- **Work item**:
Of all the entries below, retype only the lines from the one with "the layer-1 statistics." through the one with "- The final", exactly as they appear.

- **Source data**:
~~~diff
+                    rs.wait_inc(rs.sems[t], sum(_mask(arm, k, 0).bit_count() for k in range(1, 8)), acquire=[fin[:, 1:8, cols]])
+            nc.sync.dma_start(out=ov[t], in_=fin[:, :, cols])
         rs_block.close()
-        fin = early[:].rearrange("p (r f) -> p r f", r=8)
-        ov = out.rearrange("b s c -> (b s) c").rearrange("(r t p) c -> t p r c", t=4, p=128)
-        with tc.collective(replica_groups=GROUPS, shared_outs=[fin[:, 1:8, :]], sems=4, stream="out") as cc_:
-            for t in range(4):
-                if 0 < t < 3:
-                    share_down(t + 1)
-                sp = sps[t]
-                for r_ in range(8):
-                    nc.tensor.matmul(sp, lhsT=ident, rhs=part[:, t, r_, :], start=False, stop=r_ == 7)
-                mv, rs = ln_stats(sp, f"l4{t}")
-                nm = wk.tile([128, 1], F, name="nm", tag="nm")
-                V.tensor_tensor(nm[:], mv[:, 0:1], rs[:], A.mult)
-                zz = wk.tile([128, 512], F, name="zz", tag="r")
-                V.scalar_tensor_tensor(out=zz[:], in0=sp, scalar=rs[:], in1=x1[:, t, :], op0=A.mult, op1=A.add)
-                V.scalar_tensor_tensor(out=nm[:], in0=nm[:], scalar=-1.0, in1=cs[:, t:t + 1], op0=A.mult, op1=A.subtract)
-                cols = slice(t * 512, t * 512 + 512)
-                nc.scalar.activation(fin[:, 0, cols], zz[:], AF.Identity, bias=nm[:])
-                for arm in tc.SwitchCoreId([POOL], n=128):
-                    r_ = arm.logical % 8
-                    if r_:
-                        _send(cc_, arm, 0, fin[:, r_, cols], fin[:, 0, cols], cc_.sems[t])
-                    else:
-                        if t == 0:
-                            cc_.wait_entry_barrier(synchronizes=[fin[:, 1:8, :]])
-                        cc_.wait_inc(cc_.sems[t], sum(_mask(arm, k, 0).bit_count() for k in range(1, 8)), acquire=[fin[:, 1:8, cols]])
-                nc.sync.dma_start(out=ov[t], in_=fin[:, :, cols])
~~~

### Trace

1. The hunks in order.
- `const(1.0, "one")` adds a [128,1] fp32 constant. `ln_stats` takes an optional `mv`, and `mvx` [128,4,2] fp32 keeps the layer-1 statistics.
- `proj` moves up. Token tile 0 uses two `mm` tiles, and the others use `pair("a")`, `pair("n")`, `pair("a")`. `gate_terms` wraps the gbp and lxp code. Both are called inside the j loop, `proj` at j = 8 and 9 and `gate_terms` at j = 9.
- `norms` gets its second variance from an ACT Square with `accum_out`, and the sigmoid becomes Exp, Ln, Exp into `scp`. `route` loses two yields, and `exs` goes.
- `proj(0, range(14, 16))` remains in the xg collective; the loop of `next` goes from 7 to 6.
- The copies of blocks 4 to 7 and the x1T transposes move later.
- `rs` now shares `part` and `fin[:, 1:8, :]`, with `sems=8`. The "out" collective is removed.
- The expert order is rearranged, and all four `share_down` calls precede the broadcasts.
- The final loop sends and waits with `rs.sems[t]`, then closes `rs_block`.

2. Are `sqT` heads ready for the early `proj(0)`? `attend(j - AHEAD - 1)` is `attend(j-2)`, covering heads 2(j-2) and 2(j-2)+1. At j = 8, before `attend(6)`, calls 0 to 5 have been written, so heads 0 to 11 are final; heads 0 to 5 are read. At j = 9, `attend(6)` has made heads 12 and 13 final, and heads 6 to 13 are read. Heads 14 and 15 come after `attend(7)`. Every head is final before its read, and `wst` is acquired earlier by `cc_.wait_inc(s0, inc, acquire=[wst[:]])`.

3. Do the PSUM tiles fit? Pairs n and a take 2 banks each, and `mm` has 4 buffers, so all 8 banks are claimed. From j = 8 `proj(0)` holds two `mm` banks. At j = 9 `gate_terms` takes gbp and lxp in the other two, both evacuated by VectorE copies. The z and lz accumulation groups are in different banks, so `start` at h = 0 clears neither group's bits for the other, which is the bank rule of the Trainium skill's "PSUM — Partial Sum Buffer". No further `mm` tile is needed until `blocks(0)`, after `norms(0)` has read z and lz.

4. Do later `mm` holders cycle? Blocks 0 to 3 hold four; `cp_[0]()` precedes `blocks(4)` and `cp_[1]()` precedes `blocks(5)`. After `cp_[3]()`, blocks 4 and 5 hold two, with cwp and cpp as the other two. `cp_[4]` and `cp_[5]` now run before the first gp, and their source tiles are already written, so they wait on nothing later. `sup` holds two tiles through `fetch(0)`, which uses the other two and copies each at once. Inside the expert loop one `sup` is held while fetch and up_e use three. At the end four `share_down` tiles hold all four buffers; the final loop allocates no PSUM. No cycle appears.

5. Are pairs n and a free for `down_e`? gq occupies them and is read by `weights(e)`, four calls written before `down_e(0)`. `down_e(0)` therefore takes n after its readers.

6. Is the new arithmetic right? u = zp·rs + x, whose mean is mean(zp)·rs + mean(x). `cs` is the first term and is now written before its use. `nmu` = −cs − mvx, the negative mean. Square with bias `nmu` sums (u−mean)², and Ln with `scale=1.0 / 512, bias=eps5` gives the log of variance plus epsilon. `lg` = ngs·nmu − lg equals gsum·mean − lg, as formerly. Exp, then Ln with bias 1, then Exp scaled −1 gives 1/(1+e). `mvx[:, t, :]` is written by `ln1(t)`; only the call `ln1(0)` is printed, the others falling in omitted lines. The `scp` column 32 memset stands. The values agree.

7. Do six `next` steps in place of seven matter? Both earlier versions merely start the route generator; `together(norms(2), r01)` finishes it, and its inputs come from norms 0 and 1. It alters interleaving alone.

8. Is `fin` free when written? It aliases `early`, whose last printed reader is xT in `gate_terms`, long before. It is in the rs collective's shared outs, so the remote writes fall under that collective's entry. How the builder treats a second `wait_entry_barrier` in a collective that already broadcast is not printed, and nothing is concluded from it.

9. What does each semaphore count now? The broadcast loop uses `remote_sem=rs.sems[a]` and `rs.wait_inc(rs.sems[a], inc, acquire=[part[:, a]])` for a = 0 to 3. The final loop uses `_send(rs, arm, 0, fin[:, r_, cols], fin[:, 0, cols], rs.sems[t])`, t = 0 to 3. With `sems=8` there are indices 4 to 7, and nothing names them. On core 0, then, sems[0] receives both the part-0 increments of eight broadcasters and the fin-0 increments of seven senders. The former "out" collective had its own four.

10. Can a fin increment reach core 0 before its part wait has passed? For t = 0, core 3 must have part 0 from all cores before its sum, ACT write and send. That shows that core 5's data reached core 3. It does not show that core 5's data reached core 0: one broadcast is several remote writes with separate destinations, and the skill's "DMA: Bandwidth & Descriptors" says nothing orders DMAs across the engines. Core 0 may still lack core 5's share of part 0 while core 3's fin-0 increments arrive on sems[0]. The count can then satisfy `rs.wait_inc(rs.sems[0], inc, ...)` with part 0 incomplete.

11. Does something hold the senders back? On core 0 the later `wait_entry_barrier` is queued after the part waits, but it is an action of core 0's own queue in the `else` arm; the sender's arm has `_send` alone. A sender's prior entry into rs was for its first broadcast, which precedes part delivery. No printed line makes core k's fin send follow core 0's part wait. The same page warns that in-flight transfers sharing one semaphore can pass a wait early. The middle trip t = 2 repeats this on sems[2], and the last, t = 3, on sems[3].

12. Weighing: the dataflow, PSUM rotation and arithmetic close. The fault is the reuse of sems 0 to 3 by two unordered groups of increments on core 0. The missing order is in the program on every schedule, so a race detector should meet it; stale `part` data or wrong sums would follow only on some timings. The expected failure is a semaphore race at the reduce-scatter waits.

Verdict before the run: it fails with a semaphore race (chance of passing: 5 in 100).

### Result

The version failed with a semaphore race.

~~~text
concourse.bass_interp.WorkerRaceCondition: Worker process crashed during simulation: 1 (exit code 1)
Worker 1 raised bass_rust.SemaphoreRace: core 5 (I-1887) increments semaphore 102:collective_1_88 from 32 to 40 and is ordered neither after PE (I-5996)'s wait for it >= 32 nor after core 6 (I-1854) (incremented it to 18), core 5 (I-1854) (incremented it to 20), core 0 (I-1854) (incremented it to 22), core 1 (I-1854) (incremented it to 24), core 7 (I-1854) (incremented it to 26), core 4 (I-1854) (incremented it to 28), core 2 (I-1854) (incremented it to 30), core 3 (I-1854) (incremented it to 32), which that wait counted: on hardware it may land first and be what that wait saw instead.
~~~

- **Task answer**:
- `const(1.0, "one")` adds a [128,1] fp32 constant. `ln_stats` takes an optional `mv`, and `mvx` [128,4,2] fp32 keeps the layer-1 statistics.
- `proj` moves up. Token tile 0 uses two `mm` tiles, and the others use `pair("a")`, `pair("n")`, `pair("a")`. `gate_terms` wraps the gbp and lxp code. Both are called inside the j loop, `proj` at j = 8 and 9 and `gate_terms` at j = 9.
- `norms` gets its second variance from an ACT Square with `accum_out`, and the sigmoid becomes Exp, Ln, Exp into `scp`. `route` loses two yields, and `exs` goes.
- `proj(0, range(14, 16))` remains in the xg collective; the loop of `next` goes from 7 to 6.
- The copies of blocks 4 to 7 and the x1T transposes move later.
- `rs` now shares `part` and `fin[:, 1:8, :]`, with `sems=8`. The "out" collective is removed.
- The expert order is rearranged, and all four `share_down` calls precede the broadcasts.
- The final loop sends and waits with `rs.sems[t]`, then closes `rs_block`.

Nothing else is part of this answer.